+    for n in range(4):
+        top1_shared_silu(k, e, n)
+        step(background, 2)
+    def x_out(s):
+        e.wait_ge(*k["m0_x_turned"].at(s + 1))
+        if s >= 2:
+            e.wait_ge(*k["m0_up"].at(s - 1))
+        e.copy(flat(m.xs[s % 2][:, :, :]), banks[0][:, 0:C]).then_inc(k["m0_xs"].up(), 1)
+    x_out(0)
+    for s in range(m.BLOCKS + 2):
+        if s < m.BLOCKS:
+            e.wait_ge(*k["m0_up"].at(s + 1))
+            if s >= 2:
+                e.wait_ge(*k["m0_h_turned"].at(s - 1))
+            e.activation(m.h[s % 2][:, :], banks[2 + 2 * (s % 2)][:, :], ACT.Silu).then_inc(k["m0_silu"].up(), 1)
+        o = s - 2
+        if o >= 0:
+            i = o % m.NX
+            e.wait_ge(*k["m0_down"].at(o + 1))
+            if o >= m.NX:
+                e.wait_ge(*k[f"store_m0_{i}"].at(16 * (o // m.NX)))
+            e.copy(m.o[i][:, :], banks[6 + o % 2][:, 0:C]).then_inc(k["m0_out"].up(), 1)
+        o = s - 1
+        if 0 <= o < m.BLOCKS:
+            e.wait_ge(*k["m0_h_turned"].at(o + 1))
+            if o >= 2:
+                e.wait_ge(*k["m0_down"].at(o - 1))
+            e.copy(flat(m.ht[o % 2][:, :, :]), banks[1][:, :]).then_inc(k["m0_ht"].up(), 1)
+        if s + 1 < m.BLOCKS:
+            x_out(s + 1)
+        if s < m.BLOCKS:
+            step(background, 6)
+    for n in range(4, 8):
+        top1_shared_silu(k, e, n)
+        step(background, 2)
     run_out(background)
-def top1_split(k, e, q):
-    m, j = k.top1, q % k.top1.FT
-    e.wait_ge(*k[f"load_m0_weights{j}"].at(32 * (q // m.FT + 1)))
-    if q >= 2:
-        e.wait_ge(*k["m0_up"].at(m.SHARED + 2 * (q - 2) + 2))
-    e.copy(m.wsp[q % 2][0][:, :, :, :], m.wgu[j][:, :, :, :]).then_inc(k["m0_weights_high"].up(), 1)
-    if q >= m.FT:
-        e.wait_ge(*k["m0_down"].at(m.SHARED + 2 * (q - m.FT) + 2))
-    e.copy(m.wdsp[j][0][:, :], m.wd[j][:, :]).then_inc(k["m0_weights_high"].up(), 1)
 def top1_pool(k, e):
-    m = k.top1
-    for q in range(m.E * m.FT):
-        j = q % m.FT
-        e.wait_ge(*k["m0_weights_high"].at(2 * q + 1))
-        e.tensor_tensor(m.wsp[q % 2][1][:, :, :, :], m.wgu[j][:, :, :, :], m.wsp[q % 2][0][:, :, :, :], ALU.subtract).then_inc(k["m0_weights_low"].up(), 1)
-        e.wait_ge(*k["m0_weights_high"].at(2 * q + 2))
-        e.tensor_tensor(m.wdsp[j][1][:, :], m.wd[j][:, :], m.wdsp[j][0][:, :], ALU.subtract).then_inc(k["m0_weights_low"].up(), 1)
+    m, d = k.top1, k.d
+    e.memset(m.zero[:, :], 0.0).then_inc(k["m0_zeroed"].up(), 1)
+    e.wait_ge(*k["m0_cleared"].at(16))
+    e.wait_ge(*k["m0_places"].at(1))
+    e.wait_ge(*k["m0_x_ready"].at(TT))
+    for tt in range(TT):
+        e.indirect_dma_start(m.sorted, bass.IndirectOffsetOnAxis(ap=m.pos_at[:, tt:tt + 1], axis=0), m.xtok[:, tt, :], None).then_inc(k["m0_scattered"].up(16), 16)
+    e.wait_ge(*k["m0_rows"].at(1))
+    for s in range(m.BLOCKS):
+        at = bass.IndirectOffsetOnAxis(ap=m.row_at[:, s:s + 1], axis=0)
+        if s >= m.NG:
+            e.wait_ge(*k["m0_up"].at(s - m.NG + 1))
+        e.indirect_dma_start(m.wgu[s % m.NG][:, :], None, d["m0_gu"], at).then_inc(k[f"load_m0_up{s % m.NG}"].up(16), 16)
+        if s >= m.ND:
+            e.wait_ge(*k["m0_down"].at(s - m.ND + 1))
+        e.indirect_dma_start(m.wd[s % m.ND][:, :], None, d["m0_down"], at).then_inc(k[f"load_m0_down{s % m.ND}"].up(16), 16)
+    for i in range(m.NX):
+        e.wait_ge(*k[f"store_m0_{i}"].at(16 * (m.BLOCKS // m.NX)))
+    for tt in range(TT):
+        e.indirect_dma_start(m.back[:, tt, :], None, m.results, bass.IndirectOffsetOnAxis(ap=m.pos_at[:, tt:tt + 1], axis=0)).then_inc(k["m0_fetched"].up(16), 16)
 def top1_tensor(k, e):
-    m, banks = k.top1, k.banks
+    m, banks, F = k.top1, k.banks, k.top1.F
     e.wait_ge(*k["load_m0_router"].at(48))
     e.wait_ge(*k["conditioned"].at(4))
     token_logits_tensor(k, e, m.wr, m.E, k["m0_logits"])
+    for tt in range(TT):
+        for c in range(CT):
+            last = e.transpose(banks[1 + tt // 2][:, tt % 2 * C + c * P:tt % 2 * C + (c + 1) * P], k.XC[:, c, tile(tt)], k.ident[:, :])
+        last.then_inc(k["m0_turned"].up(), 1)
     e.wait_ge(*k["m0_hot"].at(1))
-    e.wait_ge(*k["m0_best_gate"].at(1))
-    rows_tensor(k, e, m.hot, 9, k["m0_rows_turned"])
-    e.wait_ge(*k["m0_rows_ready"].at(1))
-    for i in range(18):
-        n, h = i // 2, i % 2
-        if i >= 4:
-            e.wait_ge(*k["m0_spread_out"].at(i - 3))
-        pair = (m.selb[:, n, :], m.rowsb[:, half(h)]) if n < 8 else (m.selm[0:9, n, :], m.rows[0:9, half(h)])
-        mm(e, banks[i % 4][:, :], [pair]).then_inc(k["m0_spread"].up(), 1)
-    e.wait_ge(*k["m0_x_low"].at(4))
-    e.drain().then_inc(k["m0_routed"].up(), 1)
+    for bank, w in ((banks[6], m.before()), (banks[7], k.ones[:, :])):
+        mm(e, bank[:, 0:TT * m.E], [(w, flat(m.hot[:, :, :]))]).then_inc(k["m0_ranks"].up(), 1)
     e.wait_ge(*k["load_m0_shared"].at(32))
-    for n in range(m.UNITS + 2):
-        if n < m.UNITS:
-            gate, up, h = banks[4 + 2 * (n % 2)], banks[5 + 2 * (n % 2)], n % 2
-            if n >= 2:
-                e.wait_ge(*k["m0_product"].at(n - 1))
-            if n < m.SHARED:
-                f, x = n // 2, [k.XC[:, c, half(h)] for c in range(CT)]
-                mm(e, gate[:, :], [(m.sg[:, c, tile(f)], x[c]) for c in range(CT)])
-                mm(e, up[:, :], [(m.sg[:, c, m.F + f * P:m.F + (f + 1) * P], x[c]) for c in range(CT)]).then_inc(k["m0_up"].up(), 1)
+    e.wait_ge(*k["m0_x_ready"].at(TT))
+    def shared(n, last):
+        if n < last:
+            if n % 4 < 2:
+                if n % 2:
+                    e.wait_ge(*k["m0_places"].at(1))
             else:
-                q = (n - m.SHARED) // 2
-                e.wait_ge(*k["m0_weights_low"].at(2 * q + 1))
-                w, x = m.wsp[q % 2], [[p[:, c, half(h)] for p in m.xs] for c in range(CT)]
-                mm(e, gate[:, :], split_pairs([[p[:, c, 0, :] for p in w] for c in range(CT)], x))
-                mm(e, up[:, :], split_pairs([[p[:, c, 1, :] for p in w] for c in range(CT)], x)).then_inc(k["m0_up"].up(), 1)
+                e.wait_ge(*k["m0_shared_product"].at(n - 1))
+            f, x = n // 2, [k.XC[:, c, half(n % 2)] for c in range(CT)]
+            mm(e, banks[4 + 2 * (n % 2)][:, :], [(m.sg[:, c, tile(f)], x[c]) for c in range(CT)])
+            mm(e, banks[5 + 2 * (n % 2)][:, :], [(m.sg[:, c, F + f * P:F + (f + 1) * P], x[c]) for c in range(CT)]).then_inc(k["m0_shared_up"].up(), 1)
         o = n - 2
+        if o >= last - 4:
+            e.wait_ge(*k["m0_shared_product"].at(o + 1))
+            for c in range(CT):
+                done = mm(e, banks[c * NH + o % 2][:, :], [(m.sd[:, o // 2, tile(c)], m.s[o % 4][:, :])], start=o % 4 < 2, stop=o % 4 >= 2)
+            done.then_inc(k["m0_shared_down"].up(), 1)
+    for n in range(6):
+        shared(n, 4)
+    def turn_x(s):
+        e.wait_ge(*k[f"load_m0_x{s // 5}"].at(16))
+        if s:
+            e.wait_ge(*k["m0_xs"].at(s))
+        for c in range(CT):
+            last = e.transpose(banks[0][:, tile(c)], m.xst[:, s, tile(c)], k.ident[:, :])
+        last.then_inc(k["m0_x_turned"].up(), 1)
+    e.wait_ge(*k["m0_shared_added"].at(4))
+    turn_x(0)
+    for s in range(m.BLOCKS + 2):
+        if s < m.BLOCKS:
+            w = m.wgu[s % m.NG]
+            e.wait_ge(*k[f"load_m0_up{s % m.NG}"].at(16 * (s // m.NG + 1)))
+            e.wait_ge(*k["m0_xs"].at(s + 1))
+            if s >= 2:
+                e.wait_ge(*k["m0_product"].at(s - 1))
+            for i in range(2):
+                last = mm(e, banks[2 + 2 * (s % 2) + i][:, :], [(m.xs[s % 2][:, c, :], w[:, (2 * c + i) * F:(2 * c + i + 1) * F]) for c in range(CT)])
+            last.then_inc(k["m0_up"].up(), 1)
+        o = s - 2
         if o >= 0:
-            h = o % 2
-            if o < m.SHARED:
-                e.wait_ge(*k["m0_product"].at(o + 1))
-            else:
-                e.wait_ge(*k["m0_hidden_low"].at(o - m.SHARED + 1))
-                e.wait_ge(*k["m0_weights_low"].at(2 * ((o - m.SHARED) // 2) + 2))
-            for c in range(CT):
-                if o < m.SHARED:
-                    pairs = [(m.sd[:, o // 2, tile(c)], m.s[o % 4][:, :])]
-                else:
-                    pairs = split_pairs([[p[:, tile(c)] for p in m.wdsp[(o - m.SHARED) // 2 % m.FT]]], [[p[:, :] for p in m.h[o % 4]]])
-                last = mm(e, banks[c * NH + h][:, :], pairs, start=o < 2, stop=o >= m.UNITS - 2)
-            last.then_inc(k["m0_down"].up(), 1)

+ + + +

EXERCISE REQUIREMENTS
Throughout the listing above, how many lines hold the word "copy"? Answer with only the number.

SOLVED PROBLEM
5